My doctor also gave me the name of a gynecologist with access to an OR who could sedate me to do an exam and pap. The idea of this freaks my partner out a LOT, and I have to be careful of what I say to her about it so that I don’t trigger her. However, it doesn’t bother me at all. I just want to go to sleep and have it over with.

I got an email from my father on my birthday, pretty much begging for me to have contact with him again. I am considering it. I think I may be able to stick up for myself at this point and enforce my boundaries. Even though he has been emotionally abusive in the past, I do miss him. It makes me feel very weird to miss and want to contact someone who has hurt me so badly.

I guess I really don’t have too much to say.

*Trigger warning for gynecology*

My body has been doing this weird and crazy-seeming thing (although not totally crazy, I’ll explain). My period has been totally irregular for the past six months or so, which I have attributed to my partner going on the pill and messing up my cycle. I went about three months without a period, and then got it right when I was scheduled for my physical at the beginning of September. Then I got it again on the first of October, and tonight I woke up to a surprise when I went to get ready for work. Yup, my period…again. I’m over a week early. And guess what I have on Thursday? An appointment with my doctor.

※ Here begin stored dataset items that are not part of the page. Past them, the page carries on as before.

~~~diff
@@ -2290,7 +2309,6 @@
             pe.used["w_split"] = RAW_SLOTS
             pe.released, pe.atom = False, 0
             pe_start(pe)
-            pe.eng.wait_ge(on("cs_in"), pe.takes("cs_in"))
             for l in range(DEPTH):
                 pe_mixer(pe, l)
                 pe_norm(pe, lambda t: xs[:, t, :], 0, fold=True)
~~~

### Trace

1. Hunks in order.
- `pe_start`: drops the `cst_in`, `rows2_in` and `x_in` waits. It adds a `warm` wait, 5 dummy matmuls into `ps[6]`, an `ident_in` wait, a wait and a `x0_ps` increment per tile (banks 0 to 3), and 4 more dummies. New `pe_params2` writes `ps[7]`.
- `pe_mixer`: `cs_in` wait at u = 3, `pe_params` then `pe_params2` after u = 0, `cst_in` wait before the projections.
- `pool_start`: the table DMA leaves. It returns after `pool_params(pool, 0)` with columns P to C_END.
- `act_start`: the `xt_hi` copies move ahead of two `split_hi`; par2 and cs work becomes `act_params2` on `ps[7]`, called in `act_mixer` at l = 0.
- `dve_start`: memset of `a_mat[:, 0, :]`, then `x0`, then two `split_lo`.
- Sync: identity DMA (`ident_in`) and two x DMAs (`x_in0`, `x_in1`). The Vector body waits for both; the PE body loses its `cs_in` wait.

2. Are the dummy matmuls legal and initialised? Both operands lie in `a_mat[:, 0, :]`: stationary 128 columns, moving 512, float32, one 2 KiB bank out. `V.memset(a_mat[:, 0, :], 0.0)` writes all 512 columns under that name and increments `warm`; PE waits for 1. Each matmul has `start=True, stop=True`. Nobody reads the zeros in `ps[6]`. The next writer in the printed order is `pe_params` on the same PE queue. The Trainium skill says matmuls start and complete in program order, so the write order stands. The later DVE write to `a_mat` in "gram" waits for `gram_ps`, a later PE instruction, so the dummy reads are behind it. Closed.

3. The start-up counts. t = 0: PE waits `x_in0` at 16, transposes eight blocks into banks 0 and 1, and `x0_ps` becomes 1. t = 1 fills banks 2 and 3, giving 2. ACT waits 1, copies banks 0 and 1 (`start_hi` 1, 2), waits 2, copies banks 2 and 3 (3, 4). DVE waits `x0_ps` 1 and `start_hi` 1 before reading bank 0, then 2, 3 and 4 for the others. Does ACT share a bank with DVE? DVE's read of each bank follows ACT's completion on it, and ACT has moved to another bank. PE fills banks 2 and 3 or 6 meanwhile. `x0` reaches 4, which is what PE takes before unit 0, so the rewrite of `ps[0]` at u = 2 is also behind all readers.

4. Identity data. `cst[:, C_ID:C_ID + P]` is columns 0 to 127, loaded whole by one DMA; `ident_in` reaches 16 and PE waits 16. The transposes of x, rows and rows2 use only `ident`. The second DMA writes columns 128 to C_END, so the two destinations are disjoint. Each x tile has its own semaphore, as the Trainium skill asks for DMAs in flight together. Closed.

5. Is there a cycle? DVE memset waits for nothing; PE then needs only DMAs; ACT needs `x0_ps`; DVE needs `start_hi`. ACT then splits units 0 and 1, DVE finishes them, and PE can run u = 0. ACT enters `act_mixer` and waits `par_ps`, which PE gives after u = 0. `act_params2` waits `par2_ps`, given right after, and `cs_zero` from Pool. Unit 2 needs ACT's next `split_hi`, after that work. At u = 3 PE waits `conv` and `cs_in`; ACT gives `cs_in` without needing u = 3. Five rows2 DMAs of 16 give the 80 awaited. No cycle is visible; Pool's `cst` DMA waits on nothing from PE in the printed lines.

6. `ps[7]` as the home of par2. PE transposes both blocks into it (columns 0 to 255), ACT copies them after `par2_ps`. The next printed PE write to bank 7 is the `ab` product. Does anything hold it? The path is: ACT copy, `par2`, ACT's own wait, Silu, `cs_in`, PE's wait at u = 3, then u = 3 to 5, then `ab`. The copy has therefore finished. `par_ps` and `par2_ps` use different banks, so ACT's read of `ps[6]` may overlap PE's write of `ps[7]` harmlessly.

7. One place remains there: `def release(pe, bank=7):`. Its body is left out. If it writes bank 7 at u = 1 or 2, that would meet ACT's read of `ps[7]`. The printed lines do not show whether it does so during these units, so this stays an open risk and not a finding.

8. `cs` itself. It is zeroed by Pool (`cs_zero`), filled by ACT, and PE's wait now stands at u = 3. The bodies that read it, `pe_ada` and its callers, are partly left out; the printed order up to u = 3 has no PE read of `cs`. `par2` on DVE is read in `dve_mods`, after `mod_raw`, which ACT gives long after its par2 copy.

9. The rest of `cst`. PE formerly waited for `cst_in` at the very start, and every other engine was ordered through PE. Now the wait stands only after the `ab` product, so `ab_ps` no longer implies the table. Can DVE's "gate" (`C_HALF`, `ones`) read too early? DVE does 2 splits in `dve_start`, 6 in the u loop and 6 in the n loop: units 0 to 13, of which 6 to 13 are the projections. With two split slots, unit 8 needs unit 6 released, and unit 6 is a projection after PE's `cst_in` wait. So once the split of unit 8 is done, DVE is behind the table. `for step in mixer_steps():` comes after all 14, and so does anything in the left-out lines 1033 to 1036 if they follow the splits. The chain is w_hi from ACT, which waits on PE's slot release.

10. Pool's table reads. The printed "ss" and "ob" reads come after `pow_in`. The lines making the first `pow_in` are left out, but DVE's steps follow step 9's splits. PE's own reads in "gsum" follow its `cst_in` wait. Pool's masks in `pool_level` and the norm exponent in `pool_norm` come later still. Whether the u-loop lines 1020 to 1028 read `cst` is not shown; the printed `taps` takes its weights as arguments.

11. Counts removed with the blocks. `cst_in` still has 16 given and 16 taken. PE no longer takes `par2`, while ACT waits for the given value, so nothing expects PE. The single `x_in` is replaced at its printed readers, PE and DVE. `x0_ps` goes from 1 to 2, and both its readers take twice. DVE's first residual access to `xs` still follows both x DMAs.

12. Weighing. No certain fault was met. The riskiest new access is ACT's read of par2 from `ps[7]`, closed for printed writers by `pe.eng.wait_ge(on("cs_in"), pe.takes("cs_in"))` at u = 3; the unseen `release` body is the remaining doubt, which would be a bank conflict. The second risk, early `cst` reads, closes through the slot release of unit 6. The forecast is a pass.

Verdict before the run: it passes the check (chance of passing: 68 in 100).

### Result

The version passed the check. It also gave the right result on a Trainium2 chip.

I also had my period at my physical last year. The year before, my doctor had tried to do a pap smear and it was a disaster. It resulted in a flood of memories and nightmares and flashbacks and bodily sensations. I had always had vaginismus and had tried to have pelvic exams before, but to no avail. That was the first time anyone tried to do a pap, and my body completely shut down. My doctor literally could not get anything in, she said it was like a brick wall.

It would seem that my body has decided to defend against a pap smear or any sort of gynecological examination by having a period every time I have to go to the doctor. It is frustrating and weird, but also amazing and I am thankful for it. My doctor is great, and we have discussed my history and what to do about a pap several times, and I know that she will never try to make me do one. She seemed traumatized when she tried to do one two years ago, after seeing how I reacted and knowing that just putting her finger in there before I shut down was excruciatingly painful for me. When we were talking about it last month, she said, “I’m trying to think of a solution that is less traumatic for everyone involved.” My body, though, doesn’t trust so easily and is defending itself.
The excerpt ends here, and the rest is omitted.